- Yeni bir çalışma; zihninizin karşı koyamayacağı şeyin dijital teknolojiye yerleştirilmiş, “kolayca erişilebilen yenilik ve aksiyon olanakları” olduğunu öne sürüyor.
- Filozof Jelle Bruineberg, bilişsel süreçlerimiz ile modern dijital teknolojiler arasındaki derin uyumsuzluğu vurguluyor ve yeniliğin sürekli cazibesini sınırlamak için dijital ortamlarımıza önemli kısıtlamalar getirmeyi öneriyor.
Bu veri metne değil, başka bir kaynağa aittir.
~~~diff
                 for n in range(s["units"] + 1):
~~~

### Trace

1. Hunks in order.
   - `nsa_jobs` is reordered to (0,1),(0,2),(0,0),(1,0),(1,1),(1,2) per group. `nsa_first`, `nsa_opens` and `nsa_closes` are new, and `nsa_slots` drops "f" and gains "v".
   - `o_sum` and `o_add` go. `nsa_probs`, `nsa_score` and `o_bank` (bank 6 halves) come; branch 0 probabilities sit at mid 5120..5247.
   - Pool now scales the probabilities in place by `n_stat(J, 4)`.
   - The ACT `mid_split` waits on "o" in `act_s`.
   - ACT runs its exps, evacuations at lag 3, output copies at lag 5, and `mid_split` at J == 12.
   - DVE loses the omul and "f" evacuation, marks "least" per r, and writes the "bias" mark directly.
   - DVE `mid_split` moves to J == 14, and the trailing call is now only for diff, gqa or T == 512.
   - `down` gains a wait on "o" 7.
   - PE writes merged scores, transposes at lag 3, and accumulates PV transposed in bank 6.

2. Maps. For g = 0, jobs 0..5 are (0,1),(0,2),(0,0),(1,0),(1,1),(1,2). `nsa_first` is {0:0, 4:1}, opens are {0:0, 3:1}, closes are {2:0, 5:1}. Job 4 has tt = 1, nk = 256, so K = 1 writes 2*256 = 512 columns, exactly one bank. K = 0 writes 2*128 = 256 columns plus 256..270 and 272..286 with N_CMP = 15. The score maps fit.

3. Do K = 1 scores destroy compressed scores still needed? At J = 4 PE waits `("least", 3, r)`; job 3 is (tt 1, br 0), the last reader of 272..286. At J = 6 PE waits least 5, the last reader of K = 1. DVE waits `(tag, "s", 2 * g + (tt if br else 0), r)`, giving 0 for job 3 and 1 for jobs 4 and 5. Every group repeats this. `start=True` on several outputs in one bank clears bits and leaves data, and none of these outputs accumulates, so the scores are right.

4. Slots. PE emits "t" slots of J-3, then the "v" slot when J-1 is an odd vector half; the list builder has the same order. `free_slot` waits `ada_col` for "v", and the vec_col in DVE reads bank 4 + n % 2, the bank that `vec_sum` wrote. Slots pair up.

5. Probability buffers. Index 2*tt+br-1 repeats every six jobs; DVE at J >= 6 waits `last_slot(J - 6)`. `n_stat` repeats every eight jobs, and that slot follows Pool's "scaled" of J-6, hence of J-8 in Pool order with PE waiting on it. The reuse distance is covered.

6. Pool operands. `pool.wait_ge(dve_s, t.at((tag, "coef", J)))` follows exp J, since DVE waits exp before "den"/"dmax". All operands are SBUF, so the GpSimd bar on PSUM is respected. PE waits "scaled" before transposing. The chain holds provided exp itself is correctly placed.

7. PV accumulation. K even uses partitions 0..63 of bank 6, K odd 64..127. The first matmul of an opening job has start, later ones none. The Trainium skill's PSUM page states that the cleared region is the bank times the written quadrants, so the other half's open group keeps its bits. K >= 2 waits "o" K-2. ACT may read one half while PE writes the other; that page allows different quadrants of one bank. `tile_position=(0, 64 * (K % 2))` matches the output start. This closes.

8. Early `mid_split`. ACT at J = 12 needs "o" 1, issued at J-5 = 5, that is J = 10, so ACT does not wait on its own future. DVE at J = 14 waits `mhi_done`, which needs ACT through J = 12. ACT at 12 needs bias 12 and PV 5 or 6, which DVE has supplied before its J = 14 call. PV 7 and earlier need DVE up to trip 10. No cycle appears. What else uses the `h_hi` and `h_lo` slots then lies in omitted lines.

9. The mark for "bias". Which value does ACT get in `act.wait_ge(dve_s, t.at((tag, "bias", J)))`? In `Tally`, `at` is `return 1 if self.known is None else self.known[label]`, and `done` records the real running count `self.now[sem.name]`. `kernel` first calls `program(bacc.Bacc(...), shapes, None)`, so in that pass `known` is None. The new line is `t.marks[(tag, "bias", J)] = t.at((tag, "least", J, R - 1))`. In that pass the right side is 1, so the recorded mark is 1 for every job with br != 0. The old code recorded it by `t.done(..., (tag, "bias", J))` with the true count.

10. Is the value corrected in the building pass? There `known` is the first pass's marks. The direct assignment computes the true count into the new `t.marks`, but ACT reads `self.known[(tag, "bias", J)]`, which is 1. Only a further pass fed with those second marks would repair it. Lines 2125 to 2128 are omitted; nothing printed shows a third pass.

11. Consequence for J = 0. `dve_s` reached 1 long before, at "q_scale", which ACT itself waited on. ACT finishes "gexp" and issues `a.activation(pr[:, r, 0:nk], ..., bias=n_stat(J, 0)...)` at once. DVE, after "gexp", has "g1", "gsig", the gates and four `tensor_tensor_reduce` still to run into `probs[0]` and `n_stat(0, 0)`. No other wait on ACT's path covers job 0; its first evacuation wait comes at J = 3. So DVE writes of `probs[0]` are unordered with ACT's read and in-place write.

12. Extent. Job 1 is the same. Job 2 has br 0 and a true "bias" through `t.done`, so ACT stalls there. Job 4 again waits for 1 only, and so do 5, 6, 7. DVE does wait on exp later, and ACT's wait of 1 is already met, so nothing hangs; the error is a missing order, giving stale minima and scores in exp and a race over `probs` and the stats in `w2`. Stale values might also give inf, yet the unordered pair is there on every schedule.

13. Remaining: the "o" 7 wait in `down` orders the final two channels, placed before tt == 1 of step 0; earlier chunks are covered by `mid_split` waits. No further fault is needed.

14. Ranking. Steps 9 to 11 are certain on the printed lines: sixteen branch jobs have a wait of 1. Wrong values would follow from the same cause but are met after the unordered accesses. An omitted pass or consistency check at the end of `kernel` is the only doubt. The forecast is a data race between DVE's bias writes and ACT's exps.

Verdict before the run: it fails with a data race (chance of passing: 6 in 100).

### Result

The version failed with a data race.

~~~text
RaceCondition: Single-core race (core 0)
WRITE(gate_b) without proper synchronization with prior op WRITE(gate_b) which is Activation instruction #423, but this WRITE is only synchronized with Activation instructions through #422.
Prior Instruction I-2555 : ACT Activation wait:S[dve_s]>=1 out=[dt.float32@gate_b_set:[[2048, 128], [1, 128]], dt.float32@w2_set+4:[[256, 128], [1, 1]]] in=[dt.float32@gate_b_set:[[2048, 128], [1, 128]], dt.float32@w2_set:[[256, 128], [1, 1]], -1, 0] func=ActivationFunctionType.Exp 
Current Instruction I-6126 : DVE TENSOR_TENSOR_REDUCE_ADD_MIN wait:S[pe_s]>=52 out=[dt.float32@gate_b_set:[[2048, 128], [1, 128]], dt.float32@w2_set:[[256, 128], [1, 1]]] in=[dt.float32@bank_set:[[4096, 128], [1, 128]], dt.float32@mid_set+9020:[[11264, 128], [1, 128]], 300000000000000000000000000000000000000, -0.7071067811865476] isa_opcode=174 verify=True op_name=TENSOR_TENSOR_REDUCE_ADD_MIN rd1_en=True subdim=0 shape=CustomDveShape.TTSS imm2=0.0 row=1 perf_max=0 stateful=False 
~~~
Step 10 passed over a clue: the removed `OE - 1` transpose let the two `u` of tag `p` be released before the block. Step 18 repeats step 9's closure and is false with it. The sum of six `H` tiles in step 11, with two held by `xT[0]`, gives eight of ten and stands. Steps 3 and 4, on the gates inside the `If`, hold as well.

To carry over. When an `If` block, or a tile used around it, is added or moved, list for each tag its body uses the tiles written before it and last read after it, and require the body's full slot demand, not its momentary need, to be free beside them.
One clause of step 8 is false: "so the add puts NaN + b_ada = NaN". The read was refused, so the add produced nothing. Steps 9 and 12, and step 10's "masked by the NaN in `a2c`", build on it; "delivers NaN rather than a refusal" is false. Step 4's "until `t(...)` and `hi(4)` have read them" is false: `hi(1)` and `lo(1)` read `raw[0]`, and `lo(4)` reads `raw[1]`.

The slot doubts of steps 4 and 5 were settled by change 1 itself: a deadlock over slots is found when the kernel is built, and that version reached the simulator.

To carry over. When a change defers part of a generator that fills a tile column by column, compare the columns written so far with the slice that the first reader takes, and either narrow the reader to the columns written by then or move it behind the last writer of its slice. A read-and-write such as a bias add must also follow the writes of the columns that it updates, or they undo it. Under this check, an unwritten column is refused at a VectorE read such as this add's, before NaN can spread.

Kopenhag Üniversitesinden filozof Jelle Bruineberg, Neuroscience of Consciousness dergisinde yayımlanan yakın tarihli bir makalesinde, giderek artan dijital dikkat dağıtıcı unsurlara ilişkin geleneksel açıklamalara meydan okuyor.
Dikkat sıkıntılarımızı yalnızca aşırı bilgi yüklemesine ve Google, Facebook ve Apple gibi teknoloji devlerinin dikkat çekme stratejilerine bağlamak yerine Bruineberg, temel nedenin kendi zihnimizin yeniliğe duyduğu tercihle dijital teknolojinin bunu kolayca sunma yeteneği arasında yattığını iddia ediyor.
Bruineberg, sürekli olarak akıllı telefonlarımızı kontrol etme isteğimizin bilgi yüklenmesi değil; temel bir insan arzusu olan yeniliğe dayandığını savunuyor. Bilişsel sinir bilimi, yeni bilgiye duyulan bu arzunun zihinlerimizin işleyişinin doğasında olduğunu doğruluyor.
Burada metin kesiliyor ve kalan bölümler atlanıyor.